Required action:
Copy, from the data below, every line that has "fewer" in it.

Excerpted records:
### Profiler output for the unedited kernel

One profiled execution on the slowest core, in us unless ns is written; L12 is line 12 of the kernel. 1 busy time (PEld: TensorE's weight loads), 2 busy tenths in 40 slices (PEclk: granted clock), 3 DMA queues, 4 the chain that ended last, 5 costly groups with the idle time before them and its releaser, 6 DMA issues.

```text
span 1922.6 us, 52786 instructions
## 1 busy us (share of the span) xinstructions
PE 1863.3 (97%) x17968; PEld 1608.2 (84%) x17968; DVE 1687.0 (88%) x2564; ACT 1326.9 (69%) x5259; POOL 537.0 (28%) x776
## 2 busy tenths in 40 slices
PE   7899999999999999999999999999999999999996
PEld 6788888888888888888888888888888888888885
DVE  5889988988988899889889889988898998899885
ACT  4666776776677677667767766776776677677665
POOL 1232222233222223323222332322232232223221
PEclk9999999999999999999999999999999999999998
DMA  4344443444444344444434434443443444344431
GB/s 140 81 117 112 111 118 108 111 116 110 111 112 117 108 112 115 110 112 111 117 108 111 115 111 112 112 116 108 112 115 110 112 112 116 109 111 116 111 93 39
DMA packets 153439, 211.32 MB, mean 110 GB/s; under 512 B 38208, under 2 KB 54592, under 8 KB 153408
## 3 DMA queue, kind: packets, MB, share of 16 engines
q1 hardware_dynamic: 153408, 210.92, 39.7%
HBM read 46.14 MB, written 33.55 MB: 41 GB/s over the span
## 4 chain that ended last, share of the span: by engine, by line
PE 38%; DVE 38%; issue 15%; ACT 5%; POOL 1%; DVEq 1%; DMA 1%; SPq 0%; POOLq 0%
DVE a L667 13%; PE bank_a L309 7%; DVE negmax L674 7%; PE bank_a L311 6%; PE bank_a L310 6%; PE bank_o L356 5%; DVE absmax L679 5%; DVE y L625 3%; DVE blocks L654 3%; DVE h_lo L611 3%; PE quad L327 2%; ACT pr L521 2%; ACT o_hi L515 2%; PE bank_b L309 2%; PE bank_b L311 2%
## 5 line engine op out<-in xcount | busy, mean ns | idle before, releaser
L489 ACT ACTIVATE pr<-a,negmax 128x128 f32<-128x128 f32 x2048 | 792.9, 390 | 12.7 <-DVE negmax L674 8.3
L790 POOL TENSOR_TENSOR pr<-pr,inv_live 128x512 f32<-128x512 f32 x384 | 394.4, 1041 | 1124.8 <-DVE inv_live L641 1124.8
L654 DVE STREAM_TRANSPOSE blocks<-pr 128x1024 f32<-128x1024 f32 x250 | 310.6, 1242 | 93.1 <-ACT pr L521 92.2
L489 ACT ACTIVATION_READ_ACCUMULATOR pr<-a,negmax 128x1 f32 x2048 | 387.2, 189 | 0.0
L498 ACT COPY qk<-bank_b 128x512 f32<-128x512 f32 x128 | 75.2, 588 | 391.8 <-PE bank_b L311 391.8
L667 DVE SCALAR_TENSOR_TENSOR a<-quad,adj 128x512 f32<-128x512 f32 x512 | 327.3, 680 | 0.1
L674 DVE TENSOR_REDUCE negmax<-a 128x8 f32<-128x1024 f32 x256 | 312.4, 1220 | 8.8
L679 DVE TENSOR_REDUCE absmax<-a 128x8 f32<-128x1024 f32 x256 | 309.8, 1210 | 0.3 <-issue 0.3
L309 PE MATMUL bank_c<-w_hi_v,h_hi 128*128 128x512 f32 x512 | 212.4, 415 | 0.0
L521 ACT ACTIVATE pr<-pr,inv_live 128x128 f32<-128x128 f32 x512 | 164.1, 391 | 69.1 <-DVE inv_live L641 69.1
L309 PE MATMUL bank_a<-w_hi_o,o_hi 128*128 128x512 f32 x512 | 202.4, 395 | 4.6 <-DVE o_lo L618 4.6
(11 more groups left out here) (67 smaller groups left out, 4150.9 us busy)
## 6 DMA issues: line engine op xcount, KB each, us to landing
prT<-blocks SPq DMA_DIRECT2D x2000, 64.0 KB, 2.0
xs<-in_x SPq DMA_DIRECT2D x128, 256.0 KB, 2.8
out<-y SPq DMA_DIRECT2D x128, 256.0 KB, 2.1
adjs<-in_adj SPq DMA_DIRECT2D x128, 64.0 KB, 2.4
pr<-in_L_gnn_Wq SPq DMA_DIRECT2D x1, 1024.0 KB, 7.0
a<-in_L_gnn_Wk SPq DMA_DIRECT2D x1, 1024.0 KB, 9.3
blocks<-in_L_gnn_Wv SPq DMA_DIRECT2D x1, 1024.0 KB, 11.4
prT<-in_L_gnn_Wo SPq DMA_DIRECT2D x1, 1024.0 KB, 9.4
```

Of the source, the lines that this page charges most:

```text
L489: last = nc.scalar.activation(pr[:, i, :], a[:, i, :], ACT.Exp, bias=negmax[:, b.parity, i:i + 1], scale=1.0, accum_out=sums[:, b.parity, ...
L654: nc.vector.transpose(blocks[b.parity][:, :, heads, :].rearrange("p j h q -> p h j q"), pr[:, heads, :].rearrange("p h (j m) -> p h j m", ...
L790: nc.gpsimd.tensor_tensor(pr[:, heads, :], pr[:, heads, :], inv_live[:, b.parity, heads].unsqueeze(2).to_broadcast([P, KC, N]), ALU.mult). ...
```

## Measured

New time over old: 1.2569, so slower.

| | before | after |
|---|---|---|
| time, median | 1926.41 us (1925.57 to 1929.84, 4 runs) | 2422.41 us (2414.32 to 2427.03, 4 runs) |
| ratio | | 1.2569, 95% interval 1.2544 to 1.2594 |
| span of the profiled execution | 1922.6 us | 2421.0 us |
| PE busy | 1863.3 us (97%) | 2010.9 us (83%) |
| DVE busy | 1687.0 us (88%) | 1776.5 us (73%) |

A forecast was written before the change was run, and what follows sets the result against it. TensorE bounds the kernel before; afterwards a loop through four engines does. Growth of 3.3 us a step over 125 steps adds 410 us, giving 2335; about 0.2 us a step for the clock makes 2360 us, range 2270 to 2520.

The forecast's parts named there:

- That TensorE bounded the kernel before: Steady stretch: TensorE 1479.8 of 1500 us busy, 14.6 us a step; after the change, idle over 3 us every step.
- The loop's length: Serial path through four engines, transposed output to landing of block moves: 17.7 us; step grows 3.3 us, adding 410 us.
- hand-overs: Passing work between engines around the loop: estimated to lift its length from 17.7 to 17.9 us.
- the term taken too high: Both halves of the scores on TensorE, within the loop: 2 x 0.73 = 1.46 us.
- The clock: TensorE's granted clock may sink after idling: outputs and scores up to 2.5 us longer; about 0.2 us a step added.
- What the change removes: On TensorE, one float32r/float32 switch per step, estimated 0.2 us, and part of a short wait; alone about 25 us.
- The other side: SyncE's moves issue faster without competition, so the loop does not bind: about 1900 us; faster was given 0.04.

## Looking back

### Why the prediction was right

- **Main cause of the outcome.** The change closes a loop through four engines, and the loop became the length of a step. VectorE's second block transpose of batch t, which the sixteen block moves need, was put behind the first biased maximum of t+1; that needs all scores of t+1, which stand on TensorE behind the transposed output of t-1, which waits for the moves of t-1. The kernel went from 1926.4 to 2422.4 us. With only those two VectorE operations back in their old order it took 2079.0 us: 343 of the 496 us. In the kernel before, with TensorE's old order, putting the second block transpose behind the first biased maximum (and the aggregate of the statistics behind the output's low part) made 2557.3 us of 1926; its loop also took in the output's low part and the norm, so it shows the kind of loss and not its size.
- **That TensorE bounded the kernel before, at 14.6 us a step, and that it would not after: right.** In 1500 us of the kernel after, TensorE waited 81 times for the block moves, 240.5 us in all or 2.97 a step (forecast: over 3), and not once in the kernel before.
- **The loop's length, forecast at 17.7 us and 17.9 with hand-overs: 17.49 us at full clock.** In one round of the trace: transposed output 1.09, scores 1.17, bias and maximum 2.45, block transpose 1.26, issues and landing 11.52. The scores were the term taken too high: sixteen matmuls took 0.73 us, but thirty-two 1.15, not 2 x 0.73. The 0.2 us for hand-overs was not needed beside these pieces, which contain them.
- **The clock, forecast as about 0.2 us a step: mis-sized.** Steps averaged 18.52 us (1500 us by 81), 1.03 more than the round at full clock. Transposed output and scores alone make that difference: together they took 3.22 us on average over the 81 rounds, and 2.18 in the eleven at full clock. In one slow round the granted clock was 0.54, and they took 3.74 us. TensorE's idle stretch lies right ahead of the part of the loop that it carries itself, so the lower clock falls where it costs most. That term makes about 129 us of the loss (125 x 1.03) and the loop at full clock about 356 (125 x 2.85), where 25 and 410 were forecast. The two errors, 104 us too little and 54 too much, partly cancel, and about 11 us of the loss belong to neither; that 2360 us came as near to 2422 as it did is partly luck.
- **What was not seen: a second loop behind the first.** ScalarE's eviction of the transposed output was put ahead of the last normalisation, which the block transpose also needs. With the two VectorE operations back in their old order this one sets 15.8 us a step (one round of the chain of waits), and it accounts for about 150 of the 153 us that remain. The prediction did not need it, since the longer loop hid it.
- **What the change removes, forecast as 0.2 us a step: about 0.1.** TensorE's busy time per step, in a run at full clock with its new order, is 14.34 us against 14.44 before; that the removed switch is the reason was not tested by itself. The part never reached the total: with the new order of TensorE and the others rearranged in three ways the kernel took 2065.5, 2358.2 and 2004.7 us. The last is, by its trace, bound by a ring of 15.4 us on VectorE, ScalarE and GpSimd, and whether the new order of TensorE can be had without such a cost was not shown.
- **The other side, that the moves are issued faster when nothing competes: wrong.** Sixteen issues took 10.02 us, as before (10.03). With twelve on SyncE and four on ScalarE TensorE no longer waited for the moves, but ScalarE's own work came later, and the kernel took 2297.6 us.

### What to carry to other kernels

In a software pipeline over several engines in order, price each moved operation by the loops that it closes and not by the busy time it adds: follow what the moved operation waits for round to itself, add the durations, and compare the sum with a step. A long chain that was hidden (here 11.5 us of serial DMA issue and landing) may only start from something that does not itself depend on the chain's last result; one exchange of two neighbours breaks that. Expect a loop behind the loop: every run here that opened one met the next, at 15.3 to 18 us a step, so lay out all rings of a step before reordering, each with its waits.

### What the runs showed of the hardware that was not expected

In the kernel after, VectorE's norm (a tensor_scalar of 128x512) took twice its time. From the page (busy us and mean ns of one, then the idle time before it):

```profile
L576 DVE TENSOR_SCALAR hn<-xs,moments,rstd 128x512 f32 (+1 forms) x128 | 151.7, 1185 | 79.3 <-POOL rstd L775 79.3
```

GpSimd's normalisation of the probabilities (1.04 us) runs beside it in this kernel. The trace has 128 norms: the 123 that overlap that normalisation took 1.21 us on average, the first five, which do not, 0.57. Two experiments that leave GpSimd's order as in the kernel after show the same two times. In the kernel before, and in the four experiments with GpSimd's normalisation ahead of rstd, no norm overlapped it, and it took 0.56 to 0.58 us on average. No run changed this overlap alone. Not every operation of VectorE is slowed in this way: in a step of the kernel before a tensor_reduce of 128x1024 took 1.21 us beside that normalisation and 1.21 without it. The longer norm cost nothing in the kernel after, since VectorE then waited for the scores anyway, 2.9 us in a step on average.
---
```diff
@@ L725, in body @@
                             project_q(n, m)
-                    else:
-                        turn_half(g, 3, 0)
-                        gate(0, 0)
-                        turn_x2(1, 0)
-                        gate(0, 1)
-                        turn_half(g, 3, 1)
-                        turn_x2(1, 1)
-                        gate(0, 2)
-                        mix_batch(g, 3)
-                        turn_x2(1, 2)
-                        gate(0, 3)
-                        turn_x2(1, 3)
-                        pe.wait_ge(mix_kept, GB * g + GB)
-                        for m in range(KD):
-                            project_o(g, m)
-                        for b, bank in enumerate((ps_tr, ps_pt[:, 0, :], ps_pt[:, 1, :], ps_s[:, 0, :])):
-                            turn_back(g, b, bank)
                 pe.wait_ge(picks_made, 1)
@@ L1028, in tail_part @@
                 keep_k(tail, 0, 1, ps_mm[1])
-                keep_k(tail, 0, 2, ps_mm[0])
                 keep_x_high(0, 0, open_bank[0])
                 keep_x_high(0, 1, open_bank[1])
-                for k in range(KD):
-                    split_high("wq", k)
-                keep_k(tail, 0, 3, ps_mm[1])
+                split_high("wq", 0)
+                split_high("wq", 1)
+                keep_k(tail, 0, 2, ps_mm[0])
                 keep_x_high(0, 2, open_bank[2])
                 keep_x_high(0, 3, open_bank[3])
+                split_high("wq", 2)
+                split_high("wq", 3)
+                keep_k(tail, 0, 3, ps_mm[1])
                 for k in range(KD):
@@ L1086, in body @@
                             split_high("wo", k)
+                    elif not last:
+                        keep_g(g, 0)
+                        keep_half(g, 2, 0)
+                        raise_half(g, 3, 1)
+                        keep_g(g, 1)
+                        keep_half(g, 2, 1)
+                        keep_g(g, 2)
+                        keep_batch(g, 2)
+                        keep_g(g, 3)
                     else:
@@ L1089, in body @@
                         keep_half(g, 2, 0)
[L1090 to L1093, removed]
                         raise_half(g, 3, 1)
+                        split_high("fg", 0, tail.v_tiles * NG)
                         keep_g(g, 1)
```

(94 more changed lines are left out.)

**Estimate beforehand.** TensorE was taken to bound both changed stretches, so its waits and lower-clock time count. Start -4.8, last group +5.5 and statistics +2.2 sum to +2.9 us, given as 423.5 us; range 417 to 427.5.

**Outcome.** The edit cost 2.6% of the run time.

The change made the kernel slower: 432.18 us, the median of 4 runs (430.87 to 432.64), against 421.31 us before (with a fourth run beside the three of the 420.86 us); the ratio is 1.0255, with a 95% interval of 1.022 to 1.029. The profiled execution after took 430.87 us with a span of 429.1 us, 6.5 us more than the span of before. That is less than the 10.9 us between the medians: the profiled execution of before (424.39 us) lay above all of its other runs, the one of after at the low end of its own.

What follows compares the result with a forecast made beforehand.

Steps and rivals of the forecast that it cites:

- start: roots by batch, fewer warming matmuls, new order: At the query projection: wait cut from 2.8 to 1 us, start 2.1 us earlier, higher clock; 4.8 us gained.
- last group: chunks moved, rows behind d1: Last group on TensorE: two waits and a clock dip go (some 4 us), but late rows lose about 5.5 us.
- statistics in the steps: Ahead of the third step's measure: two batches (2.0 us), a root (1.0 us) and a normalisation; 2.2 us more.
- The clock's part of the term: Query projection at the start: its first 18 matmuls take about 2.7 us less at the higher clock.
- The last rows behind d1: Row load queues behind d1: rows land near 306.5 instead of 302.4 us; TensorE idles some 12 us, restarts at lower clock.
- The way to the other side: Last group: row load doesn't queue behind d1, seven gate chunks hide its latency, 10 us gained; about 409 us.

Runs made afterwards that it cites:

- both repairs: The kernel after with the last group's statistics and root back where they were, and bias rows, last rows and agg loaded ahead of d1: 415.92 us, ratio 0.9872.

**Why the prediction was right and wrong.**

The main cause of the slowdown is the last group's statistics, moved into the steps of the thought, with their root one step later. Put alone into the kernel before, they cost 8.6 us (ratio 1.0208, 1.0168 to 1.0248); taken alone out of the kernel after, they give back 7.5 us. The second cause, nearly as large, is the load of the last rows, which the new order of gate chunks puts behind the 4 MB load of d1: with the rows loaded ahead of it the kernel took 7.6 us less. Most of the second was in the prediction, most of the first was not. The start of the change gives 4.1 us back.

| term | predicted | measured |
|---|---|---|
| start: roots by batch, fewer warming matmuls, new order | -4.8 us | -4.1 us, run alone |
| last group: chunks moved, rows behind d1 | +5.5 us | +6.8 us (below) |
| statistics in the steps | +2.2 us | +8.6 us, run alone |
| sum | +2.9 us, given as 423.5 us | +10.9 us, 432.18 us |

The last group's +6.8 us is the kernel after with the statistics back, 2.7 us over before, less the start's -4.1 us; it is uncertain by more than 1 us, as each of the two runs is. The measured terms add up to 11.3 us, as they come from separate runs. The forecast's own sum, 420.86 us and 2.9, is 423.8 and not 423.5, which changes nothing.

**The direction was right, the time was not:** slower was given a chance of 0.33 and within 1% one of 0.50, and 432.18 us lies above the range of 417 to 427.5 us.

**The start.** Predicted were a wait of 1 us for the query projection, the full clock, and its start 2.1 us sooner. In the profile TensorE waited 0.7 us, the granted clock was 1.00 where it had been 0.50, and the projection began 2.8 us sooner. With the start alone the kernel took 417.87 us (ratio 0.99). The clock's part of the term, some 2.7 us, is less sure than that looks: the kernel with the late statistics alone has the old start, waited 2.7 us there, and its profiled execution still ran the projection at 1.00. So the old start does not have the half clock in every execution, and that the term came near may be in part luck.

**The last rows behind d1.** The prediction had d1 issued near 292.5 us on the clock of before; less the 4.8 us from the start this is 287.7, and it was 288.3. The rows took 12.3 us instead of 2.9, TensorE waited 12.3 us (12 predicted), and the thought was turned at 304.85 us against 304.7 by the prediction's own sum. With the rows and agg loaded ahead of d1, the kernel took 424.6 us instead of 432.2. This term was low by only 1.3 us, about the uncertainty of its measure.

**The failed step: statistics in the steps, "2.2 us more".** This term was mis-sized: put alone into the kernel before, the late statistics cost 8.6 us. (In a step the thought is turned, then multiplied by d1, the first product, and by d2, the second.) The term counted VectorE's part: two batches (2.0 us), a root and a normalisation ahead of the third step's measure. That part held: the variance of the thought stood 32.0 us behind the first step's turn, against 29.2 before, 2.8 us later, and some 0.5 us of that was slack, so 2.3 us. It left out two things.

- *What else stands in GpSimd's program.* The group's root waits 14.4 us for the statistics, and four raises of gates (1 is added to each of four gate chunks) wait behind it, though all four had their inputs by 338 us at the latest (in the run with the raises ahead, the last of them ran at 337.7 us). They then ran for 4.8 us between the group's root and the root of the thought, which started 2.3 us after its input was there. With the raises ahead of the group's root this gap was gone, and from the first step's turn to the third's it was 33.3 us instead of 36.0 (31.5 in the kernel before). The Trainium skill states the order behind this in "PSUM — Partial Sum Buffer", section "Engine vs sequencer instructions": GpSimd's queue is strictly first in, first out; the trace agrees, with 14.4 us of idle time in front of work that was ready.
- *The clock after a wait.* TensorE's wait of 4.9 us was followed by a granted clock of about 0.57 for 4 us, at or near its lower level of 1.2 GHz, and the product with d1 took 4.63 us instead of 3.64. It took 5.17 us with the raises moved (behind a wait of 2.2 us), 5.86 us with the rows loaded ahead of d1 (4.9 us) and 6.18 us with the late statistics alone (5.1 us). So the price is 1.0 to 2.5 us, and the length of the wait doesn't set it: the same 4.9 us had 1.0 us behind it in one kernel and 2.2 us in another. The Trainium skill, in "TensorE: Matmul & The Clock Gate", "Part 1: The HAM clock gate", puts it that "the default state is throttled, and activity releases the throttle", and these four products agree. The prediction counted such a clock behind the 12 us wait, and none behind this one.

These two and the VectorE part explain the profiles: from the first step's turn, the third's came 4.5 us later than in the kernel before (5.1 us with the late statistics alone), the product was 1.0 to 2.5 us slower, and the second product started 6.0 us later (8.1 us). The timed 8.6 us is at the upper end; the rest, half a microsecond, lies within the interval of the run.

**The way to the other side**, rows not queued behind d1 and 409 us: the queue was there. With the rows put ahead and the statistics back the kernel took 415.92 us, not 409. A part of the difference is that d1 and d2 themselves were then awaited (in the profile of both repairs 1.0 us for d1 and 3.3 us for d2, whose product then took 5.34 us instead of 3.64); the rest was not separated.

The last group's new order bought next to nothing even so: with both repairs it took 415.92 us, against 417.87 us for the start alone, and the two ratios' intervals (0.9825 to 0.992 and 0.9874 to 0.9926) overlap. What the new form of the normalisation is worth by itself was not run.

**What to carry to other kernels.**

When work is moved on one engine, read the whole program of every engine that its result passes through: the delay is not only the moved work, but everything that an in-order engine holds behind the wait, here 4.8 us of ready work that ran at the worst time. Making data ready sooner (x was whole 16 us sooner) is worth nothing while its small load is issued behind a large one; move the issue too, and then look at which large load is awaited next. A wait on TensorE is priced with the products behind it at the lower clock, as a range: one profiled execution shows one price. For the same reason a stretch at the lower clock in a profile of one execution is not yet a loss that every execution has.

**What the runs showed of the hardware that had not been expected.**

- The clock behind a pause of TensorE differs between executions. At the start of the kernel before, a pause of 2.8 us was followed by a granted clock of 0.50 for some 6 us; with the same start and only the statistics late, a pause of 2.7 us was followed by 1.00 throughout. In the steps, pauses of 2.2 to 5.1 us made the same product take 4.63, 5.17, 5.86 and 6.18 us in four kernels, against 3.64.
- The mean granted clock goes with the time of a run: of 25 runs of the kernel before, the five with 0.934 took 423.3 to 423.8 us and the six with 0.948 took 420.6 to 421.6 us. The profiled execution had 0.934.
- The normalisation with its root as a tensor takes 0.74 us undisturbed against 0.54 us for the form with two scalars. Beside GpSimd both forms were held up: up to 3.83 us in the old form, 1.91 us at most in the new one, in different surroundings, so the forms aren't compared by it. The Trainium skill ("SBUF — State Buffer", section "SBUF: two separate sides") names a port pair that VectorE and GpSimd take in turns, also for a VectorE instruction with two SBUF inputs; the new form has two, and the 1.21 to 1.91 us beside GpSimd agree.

Solution:
- start: roots by batch, fewer warming matmuls, new order: At the query projection: wait cut from 2.8 to 1 us, start 2.1 us earlier, higher clock; 4.8 us gained.
| start: roots by batch, fewer warming matmuls, new order | -4.8 us | -4.1 us, run alone |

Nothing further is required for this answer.